Introduction

J’ai vu tomber la montagne, le sphinx perdre son nez: le mont Granier s’est écroulé.

Les montagnes ne sont donc pas éternelles.

Loin d’être immuables, l’érosion en fait des zones subissant de perpétuelles transformations,
aux contours sans cesse redessinés. L’érosion sculpte la montagne.

Ce constat m’a amené à redéfinir mes recherches portant sur ce massif de la Chartreuse,
où je vis et travaille, cœur de ma pratique.

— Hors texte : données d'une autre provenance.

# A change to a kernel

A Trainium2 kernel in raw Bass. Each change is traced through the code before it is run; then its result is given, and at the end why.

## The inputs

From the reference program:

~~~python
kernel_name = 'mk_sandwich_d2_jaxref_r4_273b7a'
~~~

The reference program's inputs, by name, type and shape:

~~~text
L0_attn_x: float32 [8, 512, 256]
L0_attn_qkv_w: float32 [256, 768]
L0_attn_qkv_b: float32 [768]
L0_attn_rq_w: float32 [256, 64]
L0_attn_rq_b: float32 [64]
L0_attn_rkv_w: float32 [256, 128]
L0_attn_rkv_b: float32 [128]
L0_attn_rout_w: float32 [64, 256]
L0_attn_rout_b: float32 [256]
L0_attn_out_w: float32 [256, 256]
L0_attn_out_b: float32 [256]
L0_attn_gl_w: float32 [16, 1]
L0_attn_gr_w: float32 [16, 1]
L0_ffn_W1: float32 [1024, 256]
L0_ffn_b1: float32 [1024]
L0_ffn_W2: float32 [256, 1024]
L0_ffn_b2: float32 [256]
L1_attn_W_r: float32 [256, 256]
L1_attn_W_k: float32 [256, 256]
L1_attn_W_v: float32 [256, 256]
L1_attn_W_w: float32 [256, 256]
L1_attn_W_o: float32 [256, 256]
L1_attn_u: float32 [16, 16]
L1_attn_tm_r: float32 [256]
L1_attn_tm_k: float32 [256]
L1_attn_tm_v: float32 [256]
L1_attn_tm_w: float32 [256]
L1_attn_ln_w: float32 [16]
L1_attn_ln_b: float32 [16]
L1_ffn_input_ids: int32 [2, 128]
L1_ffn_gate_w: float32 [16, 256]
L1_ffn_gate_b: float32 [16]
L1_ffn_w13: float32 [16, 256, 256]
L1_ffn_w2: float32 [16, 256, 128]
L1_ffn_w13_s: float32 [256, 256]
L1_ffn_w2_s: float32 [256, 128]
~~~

Comment peut-on définir la montagne? Par une pierre, la moitié ou un fragment de pierre.
Le prélèvement est l’action qui anime et charpente ce projet. Collecter des pierres sur la montagne.
Extraire l’argile produite par l’érosion. Ou encore prendre des empreintes partielles de la masse rocheuse.

Les matériaux utilisés sont donc ceux que le massif met à ma disposition. La matière première
est prélevée à la source même du sujet. Ainsi la montagne devient la matrice de l’œuvre,
la technique qui la compose. La matière dont le sujet est composé, devient le matériaux de la composition.

Au delà des techniques mises en œuvre, un autre élément important dans ma pratique
est l’implication physique qu’elle nécessite. Arpenter le massif, charrier le matériel
pour le travail sur site, récolter les matériaux pour la production en atelier.

Le projet Répéter la montagne interroge la constitution même du paysage: ce qui l’édifie et ce qui le modifie.
Ce qui le structure et lui confère son caractère sensible. Les pièces présentées ici résultent
de protocoles précis, nourris par une combinaison d’expérimentations en atelier,
d’observations et d’actions de terrain. Bien qu’imaginaires, ces volumes et dessins n’en sont pas
pour autant affranchis de toute représentation du monde. Au contraire, ils en deviennent
des empreintes poétiques du réel, des témoignages de la propre gestation du paysage et
des processus qui le façonne.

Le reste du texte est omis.